■ **EXERCISE DIRECTIONS**: In the entries that follow, which lines hold the string "printed"? List them.

Top of RECORDS SUPPLIED

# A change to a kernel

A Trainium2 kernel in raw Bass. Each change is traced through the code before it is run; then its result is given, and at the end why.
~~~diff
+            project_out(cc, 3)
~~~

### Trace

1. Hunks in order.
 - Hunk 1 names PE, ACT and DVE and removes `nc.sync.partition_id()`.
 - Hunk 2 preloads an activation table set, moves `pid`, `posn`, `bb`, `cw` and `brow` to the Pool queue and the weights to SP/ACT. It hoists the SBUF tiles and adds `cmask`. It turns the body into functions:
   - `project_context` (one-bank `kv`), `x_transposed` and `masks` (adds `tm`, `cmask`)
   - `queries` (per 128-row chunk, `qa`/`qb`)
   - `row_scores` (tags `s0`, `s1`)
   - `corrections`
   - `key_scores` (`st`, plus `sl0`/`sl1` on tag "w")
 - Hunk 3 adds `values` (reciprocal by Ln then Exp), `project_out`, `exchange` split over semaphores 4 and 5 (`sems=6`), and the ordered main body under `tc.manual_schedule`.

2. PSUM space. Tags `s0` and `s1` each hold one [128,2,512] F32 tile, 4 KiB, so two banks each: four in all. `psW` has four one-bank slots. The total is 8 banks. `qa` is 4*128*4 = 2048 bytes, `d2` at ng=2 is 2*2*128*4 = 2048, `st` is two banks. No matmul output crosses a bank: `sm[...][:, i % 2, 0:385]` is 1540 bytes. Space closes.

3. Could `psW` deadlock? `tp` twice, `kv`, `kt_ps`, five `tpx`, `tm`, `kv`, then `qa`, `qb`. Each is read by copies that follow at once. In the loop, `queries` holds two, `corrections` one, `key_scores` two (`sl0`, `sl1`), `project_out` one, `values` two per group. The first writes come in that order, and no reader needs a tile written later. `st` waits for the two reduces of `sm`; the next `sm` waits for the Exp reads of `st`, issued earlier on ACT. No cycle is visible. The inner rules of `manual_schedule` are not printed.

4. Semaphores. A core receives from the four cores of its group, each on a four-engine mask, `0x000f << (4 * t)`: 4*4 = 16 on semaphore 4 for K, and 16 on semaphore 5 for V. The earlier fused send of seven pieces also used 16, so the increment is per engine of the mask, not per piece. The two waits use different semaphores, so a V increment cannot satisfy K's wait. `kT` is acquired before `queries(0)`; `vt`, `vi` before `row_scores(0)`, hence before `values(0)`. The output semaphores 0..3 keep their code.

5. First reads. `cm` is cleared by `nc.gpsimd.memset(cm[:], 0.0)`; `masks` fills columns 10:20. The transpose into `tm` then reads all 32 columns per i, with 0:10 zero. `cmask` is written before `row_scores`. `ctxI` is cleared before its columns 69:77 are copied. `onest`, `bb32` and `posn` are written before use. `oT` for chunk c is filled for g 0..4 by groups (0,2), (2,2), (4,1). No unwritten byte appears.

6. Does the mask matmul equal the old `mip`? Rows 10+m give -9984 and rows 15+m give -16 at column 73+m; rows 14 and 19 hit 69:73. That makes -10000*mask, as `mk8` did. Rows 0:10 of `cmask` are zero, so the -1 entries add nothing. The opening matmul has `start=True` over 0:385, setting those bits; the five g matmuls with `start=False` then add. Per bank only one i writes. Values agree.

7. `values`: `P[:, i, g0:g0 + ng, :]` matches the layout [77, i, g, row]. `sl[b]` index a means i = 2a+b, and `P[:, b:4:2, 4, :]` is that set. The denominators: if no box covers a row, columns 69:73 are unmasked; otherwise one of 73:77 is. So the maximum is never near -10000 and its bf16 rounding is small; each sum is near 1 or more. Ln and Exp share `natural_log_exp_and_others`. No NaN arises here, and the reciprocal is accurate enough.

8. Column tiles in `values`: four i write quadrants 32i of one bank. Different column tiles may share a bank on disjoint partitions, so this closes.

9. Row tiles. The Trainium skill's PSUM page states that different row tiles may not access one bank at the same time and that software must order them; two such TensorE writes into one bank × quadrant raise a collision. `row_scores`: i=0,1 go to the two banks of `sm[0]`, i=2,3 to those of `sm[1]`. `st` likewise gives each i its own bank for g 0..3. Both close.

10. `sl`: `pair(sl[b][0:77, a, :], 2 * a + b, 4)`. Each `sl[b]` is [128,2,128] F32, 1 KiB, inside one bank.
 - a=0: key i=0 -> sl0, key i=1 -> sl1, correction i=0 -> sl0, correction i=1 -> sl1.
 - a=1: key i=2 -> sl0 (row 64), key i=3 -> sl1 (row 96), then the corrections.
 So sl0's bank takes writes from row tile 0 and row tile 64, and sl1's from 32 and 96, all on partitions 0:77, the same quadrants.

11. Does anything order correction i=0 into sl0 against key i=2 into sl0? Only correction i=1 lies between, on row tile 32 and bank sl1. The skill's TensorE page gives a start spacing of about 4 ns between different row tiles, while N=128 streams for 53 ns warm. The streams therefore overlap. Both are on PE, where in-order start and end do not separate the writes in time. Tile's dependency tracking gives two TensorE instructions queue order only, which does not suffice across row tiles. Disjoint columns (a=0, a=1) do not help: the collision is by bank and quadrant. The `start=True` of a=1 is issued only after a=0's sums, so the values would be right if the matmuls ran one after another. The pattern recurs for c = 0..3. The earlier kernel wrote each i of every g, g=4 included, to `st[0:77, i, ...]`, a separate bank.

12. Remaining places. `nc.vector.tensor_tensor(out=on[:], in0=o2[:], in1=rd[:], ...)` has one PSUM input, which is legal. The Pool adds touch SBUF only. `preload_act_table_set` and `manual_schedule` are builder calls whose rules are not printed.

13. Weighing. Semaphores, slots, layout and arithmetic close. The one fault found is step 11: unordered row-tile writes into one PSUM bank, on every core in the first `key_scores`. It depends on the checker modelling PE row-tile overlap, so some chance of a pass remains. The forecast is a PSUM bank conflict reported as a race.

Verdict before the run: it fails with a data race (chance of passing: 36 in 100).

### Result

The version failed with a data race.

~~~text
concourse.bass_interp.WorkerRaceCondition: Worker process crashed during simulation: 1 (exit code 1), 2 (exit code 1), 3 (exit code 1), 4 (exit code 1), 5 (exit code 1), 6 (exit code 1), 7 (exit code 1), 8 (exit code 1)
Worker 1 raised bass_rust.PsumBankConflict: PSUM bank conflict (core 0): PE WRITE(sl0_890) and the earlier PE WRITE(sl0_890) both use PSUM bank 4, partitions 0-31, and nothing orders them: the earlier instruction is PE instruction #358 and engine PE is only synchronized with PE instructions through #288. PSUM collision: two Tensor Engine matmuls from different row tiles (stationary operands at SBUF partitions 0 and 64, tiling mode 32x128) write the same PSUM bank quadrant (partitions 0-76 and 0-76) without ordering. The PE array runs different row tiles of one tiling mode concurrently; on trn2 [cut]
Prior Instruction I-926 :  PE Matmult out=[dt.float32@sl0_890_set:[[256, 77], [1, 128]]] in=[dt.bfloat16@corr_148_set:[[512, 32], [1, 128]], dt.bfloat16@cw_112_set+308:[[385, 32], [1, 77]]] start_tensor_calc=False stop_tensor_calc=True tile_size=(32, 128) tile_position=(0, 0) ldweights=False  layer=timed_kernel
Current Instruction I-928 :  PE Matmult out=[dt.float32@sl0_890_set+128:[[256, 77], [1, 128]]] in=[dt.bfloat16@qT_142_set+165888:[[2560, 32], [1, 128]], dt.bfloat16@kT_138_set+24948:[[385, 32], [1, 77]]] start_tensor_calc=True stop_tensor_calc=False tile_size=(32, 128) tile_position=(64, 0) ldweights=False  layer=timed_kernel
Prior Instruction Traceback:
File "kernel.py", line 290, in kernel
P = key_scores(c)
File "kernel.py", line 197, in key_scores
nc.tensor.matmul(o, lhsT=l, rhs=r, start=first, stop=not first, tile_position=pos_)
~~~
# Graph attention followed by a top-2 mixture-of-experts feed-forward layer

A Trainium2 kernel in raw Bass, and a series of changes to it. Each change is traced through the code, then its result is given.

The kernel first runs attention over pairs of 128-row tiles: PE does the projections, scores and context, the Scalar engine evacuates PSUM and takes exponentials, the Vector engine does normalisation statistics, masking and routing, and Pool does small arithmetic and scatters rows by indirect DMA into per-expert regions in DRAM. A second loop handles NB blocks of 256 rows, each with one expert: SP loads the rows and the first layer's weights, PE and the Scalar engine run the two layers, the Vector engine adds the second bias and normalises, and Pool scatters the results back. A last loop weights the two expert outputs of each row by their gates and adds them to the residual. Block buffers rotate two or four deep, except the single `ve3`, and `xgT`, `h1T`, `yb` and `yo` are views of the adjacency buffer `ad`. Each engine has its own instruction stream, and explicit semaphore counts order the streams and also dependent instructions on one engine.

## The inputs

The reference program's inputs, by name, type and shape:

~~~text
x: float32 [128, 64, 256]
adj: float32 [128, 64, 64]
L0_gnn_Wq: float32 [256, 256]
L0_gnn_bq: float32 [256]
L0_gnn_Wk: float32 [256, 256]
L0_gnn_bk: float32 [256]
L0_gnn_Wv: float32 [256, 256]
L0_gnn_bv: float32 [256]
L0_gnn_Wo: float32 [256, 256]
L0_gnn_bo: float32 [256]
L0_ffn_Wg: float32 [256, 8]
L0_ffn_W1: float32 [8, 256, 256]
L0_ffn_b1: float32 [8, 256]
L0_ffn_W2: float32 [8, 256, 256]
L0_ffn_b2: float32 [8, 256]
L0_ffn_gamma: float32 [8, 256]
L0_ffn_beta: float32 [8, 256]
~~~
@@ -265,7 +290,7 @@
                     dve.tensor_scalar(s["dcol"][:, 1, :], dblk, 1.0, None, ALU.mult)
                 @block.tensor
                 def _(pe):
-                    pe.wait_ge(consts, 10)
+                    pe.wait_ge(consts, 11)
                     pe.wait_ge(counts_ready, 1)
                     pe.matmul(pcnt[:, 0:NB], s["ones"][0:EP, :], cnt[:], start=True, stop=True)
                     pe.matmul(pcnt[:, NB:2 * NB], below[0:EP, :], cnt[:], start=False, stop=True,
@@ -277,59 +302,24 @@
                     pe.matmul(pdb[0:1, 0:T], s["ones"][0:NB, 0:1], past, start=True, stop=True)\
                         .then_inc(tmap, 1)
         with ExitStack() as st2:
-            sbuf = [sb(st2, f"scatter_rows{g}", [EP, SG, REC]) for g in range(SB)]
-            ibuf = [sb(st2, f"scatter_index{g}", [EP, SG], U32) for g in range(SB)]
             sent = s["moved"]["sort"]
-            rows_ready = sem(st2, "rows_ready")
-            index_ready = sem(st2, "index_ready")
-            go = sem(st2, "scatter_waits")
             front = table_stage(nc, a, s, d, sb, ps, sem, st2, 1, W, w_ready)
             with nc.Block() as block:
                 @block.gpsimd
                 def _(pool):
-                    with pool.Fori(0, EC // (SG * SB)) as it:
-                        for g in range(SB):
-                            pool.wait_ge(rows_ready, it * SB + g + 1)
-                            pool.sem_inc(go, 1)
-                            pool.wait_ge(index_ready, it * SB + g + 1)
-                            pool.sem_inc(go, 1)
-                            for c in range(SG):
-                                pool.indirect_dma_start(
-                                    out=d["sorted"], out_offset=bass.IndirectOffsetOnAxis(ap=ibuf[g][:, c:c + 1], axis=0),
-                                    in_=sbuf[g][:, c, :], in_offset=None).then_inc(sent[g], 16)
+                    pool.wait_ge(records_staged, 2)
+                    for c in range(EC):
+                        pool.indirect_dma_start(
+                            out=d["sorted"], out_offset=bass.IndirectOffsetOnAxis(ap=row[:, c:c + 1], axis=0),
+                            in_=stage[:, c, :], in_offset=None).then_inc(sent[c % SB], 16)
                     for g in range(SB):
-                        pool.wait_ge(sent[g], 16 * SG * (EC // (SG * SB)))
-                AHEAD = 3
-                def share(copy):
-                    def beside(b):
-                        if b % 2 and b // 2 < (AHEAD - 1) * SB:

Bottom of RECORDS SUPPLIED

■ **WRITTEN RESPONSE**:
3. Could `psW` deadlock? `tp` twice, `kv`, `kt_ps`, five `tpx`, `tm`, `kv`, then `qa`, `qb`. Each is read by copies that follow at once. In the loop, `queries` holds two, `corrections` one, `key_scores` two (`sl0`, `sl1`), `project_out` one, `values` two per group. The first writes come in that order, and no reader needs a tile written later. `st` waits for the two reduces of `sm`; the next `sm` waits for the Exp reads of `st`, issued earlier on ACT. No cycle is visible. The inner rules of `manual_schedule` are not printed.
12. Remaining places. `nc.vector.tensor_tensor(out=on[:], in0=o2[:], in1=rd[:], ...)` has one PSUM input, which is legal. The Pool adds touch SBUF only. `preload_act_table_set` and `manual_schedule` are builder calls whose rules are not printed.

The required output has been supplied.